Ed Skoog: Run the Red Lights
Washington State Book Award-winning poet Ed Skoog (Rough Day) reads from his newest collection, Run the Red Lights (Copper Canyon Press).
“Run the red lights” were the last words the musician Alex Chilton spoke to his wife on the way to the hospital. In Skoog’s new book the poems are running all the lights, the way that talking casually runs and flows over itself and intertwines with what others are saying.
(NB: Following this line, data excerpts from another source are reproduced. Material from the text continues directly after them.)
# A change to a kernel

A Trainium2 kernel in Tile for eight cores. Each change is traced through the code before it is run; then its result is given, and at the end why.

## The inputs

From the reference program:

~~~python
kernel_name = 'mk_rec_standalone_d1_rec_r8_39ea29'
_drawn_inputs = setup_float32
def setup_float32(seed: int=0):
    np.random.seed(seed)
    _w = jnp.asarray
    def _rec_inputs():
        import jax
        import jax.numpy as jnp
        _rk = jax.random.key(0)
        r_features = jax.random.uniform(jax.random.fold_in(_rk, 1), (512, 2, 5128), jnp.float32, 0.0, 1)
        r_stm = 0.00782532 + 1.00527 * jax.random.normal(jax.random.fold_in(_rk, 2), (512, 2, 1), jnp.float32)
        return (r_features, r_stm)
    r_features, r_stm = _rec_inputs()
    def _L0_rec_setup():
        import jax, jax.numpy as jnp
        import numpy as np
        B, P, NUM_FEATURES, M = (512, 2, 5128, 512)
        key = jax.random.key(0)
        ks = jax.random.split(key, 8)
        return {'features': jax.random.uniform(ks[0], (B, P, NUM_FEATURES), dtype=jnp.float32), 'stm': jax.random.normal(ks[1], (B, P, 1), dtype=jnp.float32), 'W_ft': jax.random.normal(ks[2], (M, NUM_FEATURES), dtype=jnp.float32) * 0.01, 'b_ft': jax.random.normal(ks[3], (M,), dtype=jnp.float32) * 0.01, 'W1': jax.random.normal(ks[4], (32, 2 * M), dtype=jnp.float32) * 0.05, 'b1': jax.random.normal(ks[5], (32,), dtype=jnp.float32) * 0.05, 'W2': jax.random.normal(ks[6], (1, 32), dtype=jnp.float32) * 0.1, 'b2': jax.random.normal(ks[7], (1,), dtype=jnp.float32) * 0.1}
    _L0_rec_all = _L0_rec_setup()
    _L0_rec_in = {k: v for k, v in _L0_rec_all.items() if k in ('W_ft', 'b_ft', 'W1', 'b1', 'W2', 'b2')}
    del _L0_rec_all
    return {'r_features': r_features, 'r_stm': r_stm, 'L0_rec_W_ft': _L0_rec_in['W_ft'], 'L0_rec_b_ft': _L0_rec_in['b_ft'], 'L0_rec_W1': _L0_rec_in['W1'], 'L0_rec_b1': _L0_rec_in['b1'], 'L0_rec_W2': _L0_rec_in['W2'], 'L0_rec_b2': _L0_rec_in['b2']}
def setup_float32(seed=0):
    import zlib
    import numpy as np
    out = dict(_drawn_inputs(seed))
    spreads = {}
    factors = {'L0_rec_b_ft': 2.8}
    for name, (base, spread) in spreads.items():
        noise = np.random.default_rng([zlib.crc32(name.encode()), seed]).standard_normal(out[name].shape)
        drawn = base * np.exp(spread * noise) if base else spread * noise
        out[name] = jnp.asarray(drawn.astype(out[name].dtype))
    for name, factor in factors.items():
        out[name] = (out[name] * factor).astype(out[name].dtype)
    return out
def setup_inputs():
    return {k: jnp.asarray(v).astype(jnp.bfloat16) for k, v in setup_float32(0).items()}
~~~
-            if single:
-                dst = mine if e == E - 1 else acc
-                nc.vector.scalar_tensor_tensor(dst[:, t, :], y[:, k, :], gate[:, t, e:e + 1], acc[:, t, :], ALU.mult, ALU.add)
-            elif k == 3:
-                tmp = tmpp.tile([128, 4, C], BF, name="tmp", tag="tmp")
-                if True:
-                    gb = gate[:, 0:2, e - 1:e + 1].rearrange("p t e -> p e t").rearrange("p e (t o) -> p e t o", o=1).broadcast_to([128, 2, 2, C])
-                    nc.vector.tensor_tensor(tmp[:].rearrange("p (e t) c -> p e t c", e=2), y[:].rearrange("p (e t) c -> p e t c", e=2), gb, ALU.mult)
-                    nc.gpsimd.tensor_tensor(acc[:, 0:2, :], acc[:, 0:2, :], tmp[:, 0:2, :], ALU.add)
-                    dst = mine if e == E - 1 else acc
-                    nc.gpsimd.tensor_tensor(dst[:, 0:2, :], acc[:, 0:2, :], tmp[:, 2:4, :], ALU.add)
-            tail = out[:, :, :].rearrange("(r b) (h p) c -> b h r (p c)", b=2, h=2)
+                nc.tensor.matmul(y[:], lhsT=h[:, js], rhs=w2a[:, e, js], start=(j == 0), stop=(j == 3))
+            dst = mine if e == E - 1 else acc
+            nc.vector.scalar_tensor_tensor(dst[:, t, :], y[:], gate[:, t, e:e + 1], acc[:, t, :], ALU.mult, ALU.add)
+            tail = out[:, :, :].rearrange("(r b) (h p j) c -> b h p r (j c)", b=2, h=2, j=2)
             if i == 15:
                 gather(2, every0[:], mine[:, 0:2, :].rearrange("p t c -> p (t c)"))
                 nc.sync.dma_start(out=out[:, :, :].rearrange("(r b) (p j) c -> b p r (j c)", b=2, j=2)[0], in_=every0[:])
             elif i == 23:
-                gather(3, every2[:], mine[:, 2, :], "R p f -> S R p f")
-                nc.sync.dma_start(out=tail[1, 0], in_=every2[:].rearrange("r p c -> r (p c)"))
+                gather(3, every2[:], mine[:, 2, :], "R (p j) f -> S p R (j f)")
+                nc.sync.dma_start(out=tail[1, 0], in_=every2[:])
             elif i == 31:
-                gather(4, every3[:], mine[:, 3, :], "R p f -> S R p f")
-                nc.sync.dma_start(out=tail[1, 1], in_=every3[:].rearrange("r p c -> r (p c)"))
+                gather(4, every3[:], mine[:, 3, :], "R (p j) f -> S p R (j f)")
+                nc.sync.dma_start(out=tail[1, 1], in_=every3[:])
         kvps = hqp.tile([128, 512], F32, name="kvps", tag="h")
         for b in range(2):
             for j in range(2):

These plainspoken poems rediscover the relationship between talking and thinking, as they weave among enthusiastic jags about sex and love, theater, music, New Orleans, numbness, ghosts, wolves, history, violence, rescue, art marriage, mothers, fathers, and children.
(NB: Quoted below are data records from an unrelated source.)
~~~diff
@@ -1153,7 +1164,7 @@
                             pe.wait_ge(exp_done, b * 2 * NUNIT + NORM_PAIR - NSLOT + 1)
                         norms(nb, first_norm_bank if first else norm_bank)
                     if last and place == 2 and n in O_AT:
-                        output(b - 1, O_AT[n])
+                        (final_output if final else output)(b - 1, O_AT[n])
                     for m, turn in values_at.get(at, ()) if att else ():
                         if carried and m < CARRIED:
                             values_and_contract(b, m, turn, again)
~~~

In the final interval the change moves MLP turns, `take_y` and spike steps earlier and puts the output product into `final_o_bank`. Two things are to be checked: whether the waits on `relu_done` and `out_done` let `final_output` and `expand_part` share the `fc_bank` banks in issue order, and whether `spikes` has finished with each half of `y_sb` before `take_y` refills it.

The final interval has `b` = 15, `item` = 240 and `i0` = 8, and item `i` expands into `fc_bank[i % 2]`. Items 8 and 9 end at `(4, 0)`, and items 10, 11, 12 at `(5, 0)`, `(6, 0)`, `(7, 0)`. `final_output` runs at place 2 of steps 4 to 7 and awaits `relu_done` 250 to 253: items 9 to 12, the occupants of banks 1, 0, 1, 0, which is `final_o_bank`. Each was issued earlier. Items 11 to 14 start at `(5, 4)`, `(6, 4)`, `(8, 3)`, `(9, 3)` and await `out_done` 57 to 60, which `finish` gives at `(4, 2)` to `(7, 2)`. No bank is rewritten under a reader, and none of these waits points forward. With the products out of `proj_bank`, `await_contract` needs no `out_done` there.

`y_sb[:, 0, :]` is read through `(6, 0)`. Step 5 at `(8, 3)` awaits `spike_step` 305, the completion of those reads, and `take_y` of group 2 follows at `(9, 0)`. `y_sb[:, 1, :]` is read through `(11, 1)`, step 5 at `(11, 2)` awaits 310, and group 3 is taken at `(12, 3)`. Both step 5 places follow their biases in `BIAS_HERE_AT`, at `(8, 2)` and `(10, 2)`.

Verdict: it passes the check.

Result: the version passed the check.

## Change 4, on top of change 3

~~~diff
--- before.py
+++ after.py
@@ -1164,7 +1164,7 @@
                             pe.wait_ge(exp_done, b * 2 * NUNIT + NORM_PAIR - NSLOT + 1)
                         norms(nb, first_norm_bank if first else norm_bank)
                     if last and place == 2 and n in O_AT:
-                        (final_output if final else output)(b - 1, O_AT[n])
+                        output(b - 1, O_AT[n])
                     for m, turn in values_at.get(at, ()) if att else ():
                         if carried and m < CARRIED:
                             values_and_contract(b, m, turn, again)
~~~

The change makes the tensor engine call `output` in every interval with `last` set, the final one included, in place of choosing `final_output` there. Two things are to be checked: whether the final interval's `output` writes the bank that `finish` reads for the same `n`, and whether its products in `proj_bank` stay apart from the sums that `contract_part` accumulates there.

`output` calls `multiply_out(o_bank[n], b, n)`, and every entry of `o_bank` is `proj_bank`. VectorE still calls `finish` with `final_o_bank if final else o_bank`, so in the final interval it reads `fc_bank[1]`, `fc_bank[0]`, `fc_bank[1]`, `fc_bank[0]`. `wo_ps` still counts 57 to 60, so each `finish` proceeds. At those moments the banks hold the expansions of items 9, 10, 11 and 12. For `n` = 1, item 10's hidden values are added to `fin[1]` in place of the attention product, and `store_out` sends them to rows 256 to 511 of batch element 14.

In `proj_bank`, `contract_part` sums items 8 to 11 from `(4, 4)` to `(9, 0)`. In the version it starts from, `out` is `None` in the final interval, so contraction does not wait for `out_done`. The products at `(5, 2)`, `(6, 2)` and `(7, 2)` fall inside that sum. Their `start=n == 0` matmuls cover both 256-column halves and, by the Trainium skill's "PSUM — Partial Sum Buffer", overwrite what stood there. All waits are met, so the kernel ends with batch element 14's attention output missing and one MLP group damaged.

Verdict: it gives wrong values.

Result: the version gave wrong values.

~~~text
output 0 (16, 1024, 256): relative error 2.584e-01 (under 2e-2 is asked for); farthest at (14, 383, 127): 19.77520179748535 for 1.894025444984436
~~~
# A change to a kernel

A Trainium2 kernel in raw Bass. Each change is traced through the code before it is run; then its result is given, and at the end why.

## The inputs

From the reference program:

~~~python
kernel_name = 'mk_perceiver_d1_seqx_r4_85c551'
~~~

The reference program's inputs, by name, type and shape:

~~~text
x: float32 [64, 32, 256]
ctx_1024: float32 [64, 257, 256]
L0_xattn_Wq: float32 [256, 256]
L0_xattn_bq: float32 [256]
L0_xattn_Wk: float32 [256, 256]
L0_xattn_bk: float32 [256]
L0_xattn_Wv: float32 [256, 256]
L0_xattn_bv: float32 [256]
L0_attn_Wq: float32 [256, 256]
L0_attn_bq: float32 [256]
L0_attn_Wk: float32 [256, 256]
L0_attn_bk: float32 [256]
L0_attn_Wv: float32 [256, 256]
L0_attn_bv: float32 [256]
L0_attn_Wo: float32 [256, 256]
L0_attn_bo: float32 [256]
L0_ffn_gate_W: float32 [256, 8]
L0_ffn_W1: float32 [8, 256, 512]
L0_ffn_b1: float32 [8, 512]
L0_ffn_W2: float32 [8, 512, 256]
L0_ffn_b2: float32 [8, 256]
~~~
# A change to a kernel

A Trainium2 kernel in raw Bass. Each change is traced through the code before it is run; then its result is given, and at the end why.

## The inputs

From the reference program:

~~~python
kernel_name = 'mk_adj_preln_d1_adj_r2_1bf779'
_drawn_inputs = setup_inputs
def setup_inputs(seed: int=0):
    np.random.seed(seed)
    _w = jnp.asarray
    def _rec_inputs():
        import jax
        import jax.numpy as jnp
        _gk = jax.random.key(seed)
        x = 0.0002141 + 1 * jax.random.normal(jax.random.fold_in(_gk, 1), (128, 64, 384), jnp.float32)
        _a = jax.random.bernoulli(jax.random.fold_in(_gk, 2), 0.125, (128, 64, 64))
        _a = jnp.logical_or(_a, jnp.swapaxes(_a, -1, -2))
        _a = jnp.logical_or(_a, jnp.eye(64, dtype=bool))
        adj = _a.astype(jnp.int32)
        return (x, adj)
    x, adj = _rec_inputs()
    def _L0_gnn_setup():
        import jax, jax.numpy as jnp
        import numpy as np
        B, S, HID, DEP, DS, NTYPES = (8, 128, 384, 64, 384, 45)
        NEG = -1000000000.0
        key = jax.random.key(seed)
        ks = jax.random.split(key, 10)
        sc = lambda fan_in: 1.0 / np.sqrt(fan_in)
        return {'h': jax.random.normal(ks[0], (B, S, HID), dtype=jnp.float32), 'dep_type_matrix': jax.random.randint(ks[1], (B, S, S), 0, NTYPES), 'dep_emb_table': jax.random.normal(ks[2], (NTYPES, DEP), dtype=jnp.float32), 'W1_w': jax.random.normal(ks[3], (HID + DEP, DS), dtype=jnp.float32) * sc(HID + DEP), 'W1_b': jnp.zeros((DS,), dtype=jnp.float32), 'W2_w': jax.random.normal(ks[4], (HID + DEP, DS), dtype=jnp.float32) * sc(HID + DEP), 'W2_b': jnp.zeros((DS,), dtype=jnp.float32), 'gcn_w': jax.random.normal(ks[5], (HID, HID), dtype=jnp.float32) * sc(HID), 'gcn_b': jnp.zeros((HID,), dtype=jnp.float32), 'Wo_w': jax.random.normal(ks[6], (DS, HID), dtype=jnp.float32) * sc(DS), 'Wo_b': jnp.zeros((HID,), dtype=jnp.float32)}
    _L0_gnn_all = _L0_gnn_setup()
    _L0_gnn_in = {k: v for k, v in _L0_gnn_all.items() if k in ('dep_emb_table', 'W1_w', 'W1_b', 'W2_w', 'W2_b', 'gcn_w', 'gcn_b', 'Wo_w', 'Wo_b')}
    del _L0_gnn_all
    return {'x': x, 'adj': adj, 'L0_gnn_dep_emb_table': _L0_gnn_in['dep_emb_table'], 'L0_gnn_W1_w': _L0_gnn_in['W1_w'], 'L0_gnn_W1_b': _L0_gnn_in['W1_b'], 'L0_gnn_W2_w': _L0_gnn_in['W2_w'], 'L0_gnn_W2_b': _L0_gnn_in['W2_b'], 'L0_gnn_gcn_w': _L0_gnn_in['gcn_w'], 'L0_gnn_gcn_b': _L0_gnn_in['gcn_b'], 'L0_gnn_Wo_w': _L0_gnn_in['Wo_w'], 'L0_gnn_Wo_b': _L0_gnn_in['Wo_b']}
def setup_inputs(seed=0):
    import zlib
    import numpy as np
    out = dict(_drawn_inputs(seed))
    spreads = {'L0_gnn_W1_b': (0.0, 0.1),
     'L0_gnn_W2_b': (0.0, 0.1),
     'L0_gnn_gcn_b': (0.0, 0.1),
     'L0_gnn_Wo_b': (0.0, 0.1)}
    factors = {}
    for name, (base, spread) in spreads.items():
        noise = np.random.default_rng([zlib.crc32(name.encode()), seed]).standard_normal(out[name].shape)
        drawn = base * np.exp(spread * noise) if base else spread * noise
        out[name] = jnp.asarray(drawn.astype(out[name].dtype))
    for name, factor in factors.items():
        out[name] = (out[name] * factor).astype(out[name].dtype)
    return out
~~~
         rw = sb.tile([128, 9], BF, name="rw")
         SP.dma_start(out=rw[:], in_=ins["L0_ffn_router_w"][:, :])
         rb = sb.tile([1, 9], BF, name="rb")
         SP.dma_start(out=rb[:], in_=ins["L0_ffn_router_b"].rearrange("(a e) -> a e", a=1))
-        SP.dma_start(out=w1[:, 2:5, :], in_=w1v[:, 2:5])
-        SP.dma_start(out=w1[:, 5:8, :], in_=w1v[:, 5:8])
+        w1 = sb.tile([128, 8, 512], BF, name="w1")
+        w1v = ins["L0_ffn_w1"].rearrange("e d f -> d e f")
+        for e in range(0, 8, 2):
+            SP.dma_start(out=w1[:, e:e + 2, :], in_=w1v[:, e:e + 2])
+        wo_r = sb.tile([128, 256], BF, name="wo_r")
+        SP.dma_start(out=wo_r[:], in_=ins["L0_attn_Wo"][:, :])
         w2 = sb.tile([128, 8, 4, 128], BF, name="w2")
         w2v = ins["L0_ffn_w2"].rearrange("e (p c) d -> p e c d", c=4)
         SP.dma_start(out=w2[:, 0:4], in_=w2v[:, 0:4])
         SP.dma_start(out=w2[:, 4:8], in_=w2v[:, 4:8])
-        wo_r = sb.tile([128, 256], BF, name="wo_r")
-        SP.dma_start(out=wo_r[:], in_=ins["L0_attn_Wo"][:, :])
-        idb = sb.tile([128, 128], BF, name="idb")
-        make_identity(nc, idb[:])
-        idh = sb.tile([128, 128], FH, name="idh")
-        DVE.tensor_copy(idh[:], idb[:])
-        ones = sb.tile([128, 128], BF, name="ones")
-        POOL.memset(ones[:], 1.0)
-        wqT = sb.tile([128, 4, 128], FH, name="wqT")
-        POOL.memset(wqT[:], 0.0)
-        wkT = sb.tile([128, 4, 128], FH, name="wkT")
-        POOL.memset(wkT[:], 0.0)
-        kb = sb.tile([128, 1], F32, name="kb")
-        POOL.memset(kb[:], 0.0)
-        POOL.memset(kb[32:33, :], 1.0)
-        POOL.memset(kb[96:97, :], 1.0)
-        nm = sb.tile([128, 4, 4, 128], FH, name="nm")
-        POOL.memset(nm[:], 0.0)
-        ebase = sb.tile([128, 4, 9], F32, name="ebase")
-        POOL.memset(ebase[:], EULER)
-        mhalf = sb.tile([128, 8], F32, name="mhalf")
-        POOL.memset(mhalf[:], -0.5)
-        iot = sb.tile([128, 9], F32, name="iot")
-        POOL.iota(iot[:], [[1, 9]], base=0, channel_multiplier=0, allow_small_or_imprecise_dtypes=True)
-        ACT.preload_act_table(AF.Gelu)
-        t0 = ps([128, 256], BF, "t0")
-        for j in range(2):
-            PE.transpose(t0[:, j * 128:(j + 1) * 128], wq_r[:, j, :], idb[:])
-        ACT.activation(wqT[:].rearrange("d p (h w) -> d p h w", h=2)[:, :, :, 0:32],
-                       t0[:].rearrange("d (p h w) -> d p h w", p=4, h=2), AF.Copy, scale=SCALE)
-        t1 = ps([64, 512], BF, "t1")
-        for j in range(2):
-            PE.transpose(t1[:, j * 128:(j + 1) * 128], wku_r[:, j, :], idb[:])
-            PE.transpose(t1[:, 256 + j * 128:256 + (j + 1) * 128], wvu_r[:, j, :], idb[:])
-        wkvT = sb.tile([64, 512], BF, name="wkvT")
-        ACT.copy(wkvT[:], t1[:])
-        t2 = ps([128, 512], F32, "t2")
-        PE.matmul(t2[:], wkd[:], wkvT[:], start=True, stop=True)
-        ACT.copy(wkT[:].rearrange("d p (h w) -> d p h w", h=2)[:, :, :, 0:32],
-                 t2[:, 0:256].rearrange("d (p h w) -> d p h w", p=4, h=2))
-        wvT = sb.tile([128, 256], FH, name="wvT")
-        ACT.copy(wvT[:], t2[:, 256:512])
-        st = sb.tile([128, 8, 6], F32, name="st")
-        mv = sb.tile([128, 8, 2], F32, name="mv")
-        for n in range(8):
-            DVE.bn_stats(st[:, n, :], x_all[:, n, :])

Ed Skoog is the author of three books of poems: Mister Skylight, Rough Day (winner of the Washington State Book Award), and Run the Red Lights, all published by Copper Canyon Press. He has been a visiting writer at George Washington University, Wichita State University, and Hugo House. He has received fellowships from Lannan Foundation and Bread Loaf Writers Conference. His poems have appeared in Best American Poetry 2015, Paris Review, Poetry, American Poetry Review, New Republic, Tin House, and elsewhere. He is poetry editor of Okey-Panky, and co-host, with novelist J. Robert Lennon, of the podcast Lunch Box, with Ed and John. He teaches part-time at Portland Community College, Portland State University, the Idyllwild Writers Week, the Attic Institute, and 24PearlStreet.